## [Given data]
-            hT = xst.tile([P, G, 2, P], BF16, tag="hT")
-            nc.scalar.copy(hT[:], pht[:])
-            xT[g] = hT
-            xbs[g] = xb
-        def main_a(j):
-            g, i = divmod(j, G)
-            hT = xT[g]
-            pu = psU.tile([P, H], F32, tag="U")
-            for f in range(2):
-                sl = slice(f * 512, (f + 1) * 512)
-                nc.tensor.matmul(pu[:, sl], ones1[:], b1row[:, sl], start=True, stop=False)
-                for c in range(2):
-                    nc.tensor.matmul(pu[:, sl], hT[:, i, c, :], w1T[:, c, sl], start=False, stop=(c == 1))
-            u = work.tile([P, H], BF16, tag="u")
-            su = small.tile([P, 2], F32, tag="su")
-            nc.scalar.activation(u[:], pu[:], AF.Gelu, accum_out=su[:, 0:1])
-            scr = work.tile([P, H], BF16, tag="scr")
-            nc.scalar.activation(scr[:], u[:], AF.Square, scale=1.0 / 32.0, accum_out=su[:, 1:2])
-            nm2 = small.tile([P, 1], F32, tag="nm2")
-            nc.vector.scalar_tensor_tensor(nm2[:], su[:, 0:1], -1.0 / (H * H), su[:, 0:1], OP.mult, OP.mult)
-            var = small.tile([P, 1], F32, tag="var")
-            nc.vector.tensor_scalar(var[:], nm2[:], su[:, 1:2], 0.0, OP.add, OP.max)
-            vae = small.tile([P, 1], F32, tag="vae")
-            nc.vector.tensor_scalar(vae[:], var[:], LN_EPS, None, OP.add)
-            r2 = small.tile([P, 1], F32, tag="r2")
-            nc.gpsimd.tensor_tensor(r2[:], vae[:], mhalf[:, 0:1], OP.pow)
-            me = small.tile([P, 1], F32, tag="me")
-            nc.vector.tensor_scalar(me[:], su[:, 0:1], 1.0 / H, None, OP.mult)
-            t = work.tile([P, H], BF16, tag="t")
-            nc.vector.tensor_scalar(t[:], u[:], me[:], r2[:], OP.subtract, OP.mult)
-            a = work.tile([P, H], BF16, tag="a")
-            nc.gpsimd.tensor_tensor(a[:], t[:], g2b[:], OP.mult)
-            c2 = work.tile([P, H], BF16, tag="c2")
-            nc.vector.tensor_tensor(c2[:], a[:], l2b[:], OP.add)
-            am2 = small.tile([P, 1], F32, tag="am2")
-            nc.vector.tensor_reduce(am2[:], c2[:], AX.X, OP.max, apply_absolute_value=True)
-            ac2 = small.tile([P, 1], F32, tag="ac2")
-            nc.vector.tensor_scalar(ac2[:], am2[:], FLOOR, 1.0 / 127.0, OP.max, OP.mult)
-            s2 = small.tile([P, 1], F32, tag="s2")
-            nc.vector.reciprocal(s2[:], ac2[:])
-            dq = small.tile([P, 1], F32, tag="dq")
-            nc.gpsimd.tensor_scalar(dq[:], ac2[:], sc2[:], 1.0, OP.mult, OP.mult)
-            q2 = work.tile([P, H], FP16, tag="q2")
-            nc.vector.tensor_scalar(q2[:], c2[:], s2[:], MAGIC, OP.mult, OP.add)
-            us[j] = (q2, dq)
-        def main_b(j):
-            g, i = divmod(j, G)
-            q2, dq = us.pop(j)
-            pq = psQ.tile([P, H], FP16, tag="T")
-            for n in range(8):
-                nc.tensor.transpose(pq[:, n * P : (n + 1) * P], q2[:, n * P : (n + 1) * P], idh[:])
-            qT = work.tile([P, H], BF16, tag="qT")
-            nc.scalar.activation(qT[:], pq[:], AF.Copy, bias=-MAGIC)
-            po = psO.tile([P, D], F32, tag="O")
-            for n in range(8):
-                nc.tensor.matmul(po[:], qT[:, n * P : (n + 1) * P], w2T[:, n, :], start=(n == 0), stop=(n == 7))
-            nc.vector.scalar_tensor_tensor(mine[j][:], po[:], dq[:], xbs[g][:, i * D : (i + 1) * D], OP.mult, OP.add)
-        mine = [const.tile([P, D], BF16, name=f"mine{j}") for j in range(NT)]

* * *

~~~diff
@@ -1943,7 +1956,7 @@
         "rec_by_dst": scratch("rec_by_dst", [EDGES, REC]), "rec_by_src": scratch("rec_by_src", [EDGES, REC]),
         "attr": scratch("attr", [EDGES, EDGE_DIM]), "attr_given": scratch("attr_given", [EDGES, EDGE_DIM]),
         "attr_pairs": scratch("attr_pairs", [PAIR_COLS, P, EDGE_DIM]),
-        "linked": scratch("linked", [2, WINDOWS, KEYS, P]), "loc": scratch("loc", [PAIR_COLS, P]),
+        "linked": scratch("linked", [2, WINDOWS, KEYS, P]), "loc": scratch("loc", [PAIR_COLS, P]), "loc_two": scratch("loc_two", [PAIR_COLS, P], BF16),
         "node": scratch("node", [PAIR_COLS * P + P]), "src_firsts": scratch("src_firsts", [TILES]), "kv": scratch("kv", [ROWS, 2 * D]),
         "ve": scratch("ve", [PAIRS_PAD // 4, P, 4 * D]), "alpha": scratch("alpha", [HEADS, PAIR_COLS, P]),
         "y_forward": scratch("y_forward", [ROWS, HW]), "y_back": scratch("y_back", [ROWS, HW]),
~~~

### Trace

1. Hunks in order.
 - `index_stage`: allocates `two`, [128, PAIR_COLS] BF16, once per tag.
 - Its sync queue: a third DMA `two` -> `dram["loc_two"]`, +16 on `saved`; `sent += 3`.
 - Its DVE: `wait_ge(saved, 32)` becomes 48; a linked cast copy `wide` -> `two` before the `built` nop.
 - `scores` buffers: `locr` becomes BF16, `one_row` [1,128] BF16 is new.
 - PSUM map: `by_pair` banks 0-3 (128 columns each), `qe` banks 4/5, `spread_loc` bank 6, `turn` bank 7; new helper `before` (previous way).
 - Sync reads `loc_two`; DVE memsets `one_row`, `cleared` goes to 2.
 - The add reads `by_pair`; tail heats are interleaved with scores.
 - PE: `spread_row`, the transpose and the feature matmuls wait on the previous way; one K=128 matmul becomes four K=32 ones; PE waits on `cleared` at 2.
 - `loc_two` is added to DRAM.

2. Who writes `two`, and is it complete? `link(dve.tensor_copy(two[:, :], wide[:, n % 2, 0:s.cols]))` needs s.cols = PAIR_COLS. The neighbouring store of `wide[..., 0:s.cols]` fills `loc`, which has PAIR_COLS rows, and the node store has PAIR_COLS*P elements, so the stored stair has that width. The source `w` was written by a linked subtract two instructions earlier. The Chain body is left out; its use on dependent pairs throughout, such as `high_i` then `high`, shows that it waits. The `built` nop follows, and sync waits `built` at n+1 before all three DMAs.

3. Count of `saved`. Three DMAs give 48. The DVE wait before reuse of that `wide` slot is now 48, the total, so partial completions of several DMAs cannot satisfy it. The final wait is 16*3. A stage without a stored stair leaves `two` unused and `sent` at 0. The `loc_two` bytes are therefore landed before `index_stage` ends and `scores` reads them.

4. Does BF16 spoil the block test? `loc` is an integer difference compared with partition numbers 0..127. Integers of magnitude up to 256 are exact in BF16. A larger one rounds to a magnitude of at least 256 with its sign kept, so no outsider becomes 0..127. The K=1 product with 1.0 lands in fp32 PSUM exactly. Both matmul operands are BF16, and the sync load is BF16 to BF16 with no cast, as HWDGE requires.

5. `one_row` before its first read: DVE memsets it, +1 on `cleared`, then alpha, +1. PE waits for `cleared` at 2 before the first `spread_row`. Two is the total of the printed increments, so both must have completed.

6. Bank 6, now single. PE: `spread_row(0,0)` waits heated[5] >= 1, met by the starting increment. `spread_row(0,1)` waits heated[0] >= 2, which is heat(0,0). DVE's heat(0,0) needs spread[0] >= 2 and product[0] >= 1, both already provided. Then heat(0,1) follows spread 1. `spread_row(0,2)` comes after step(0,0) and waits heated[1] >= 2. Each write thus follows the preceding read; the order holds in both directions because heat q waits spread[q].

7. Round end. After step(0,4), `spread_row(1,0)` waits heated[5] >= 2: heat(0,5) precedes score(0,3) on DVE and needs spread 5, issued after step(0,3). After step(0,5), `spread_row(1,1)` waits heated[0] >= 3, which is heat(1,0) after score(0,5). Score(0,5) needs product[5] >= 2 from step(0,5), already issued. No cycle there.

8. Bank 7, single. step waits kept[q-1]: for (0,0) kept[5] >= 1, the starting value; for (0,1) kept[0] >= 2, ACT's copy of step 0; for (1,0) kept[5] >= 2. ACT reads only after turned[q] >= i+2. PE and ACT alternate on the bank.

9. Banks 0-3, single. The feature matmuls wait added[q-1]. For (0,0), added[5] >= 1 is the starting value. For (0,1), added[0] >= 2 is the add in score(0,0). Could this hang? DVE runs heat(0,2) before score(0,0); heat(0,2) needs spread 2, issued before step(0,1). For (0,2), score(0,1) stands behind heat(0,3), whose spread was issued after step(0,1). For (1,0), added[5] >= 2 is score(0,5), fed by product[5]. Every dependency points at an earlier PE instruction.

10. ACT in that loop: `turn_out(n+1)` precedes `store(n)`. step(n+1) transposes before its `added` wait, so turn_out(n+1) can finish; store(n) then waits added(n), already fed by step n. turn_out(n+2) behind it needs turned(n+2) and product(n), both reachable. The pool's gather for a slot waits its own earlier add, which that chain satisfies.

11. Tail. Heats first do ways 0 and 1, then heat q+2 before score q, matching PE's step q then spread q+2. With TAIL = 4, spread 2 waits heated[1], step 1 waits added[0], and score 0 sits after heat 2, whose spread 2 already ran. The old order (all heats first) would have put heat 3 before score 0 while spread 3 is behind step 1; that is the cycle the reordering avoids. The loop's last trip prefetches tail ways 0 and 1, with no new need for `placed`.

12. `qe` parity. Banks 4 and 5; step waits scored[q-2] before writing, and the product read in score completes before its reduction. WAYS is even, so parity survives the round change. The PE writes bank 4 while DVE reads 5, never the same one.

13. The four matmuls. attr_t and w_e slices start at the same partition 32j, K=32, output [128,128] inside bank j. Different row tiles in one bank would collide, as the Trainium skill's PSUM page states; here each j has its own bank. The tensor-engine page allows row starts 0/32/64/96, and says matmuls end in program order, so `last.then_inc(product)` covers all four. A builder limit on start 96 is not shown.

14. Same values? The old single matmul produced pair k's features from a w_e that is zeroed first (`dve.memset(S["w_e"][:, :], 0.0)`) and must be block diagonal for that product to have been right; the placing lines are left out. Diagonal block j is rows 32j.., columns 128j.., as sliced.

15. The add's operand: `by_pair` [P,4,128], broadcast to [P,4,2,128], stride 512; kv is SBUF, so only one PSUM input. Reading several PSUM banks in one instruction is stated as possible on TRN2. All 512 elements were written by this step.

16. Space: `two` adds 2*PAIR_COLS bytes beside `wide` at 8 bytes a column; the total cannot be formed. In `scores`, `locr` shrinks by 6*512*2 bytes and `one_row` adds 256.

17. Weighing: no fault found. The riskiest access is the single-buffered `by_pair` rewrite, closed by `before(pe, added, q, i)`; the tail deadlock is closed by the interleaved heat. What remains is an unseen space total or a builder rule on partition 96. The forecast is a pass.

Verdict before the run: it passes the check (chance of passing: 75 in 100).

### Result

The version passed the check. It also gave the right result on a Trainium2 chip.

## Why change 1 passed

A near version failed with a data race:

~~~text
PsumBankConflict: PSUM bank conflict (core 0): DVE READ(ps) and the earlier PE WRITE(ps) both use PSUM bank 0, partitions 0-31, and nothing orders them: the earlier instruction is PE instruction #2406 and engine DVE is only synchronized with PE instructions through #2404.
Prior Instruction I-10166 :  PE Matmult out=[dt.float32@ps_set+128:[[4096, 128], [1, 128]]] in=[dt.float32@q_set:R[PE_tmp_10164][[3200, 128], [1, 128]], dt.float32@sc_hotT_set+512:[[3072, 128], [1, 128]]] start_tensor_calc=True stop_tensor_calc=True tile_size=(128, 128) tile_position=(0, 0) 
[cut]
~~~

## [Problem requirements]
All that belongs in the answer is the run of lines above from the line containing "banks 0-3 (128" through the line containing "4. Does BF16", exactly as written.

## [Output]
 - PSUM map: `by_pair` banks 0-3 (128 columns each), `qe` banks 4/5, `spread_loc` bank 6, `turn` bank 7; new helper `before` (previous way).
 - Sync reads `loc_two`; DVE memsets `one_row`, `cleared` goes to 2.
 - The add reads `by_pair`; tail heats are interleaved with scores.
 - PE: `spread_row`, the transpose and the feature matmuls wait on the previous way; one K=128 matmul becomes four K=32 ones; PE waits on `cleared` at 2.
 - `loc_two` is added to DRAM.

2. Who writes `two`, and is it complete? `link(dve.tensor_copy(two[:, :], wide[:, n % 2, 0:s.cols]))` needs s.cols = PAIR_COLS. The neighbouring store of `wide[..., 0:s.cols]` fills `loc`, which has PAIR_COLS rows, and the node store has PAIR_COLS*P elements, so the stored stair has that width. The source `w` was written by a linked subtract two instructions earlier. The Chain body is left out; its use on dependent pairs throughout, such as `high_i` then `high`, shows that it waits. The `built` nop follows, and sync waits `built` at n+1 before all three DMAs.

3. Count of `saved`. Three DMAs give 48. The DVE wait before reuse of that `wide` slot is now 48, the total, so partial completions of several DMAs cannot satisfy it. The final wait is 16*3. A stage without a stored stair leaves `two` unused and `sent` at 0. The `loc_two` bytes are therefore landed before `index_stage` ends and `scores` reads them.

4. Does BF16 spoil the block test? `loc` is an integer difference compared with partition numbers 0..127. Integers of magnitude up to 256 are exact in BF16. A larger one rounds to a magnitude of at least 256 with its sign kept, so no outsider becomes 0..127. The K=1 product with 1.0 lands in fp32 PSUM exactly. Both matmul operands are BF16, and the sync load is BF16 to BF16 with no cast, as HWDGE requires.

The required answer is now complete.